[RECORDS FOR THIS TASK — start]

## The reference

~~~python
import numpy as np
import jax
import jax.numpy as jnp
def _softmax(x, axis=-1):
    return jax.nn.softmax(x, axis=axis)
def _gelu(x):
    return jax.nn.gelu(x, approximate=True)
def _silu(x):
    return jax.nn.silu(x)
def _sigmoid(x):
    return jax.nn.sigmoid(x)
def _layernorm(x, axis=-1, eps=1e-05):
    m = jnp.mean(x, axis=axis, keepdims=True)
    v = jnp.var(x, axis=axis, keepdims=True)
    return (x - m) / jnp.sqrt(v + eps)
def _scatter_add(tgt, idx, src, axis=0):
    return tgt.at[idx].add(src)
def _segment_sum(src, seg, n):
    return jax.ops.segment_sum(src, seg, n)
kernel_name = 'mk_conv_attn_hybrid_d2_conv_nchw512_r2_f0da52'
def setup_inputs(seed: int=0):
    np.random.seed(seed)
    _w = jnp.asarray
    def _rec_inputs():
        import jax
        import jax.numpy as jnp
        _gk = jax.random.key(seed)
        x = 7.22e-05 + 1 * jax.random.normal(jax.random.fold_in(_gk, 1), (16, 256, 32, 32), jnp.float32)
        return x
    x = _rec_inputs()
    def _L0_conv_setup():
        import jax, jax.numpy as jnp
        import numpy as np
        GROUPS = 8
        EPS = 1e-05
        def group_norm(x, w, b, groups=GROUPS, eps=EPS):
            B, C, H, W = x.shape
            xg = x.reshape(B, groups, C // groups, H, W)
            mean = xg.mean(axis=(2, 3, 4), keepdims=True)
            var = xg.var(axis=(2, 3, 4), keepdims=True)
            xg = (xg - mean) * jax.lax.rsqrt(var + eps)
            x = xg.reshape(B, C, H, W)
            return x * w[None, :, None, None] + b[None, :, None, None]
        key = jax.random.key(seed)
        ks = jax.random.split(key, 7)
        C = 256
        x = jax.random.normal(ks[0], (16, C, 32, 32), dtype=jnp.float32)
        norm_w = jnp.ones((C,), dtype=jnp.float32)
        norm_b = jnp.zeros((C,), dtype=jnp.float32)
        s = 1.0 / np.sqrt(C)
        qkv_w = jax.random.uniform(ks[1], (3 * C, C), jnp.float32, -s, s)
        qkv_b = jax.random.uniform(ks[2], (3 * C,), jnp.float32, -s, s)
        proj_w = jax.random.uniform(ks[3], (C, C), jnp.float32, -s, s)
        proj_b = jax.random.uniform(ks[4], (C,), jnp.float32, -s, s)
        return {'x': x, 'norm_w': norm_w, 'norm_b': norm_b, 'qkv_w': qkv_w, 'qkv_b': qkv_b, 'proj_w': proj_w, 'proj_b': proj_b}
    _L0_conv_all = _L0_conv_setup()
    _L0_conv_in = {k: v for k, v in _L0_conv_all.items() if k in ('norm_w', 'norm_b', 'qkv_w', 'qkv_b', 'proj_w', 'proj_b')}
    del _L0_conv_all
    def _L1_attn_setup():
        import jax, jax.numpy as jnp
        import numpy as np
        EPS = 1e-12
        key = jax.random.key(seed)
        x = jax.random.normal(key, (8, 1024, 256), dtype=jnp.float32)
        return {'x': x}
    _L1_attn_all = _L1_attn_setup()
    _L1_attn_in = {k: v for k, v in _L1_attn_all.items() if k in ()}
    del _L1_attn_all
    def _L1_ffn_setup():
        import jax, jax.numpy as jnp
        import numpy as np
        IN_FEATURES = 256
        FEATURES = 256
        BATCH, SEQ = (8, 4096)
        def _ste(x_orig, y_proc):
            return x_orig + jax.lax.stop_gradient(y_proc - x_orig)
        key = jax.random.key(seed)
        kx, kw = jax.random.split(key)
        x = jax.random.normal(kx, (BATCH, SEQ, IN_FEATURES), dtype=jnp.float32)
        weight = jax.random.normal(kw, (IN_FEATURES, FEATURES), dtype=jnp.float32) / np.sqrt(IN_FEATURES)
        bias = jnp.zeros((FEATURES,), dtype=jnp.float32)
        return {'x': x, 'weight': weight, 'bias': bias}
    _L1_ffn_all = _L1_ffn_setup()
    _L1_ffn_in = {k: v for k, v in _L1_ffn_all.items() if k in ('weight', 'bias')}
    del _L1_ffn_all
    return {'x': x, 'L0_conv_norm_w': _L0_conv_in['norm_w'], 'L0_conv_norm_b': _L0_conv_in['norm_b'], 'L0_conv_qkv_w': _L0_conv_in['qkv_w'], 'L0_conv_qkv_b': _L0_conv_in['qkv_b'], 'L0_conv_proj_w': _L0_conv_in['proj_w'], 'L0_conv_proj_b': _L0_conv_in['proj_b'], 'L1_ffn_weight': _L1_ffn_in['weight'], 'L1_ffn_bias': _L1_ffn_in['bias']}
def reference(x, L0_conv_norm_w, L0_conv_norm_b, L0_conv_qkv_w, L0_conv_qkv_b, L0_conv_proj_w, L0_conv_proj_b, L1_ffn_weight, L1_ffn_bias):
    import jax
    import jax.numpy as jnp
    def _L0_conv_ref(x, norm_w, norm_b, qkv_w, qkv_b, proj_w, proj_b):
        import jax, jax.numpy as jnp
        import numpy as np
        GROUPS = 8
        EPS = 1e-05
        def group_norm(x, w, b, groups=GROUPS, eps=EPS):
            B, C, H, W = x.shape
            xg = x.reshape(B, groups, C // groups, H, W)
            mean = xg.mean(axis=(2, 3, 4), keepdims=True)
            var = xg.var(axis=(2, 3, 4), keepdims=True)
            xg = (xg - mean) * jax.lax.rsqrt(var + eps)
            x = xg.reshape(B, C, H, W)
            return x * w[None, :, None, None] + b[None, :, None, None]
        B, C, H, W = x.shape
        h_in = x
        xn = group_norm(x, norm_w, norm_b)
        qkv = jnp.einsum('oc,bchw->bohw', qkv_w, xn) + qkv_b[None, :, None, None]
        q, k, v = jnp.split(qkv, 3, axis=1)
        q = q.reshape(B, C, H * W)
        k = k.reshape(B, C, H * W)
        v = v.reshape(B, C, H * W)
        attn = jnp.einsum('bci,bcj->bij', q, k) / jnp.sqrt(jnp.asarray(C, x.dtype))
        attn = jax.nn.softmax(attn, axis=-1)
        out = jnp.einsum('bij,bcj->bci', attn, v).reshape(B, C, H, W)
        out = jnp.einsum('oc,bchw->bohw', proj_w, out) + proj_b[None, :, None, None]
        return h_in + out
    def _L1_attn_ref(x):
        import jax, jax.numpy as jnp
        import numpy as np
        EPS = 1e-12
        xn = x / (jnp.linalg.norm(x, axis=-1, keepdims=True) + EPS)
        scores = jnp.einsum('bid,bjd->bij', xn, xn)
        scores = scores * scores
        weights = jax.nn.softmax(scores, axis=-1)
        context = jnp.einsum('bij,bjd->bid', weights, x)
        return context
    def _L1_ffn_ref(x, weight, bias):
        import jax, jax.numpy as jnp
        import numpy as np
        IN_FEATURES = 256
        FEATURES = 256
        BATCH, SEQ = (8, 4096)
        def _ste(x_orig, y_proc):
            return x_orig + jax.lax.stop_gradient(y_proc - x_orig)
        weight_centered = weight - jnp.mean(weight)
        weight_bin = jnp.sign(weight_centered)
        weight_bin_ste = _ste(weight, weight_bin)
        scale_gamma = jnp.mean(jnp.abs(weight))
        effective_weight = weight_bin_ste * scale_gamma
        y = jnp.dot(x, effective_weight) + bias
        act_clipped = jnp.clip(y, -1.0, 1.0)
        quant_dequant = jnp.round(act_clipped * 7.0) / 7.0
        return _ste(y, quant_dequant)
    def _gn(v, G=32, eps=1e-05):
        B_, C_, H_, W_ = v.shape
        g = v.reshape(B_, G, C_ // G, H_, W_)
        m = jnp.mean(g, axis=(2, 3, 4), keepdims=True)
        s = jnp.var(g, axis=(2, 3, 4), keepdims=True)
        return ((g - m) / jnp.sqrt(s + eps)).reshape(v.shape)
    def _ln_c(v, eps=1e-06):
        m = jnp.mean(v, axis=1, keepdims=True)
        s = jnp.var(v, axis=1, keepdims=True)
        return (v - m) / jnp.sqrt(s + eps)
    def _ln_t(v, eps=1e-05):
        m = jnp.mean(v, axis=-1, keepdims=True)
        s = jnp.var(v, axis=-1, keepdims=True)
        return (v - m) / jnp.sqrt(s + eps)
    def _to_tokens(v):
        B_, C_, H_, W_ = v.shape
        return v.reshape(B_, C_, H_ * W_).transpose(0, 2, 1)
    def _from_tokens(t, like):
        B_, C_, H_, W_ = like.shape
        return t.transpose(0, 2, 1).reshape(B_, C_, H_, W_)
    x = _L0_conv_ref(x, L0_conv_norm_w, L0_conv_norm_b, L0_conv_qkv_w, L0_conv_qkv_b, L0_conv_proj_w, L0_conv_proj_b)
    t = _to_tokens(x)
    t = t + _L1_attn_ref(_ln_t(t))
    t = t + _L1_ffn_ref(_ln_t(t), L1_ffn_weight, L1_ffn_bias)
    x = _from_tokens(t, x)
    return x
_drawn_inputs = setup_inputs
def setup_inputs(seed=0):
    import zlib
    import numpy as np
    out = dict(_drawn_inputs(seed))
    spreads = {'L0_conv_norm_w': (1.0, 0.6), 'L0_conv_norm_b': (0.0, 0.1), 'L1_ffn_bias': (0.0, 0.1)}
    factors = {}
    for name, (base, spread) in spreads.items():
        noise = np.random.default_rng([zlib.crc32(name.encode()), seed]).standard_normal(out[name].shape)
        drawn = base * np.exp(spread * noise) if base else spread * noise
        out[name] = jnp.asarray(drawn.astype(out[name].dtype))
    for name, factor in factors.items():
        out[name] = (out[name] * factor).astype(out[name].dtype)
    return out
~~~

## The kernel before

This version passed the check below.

[RECORDS FOR THIS TASK — finish]

▶ **EXERCISE GOAL**: Among the lines above, find those with the word "asarray" and list them.

▶ **RESPONSE TO THIS EXERCISE**:
    _w = jnp.asarray
        attn = jnp.einsum('bci,bcj->bij', q, k) / jnp.sqrt(jnp.asarray(C, x.dtype))
        out[name] = jnp.asarray(drawn.astype(out[name].dtype))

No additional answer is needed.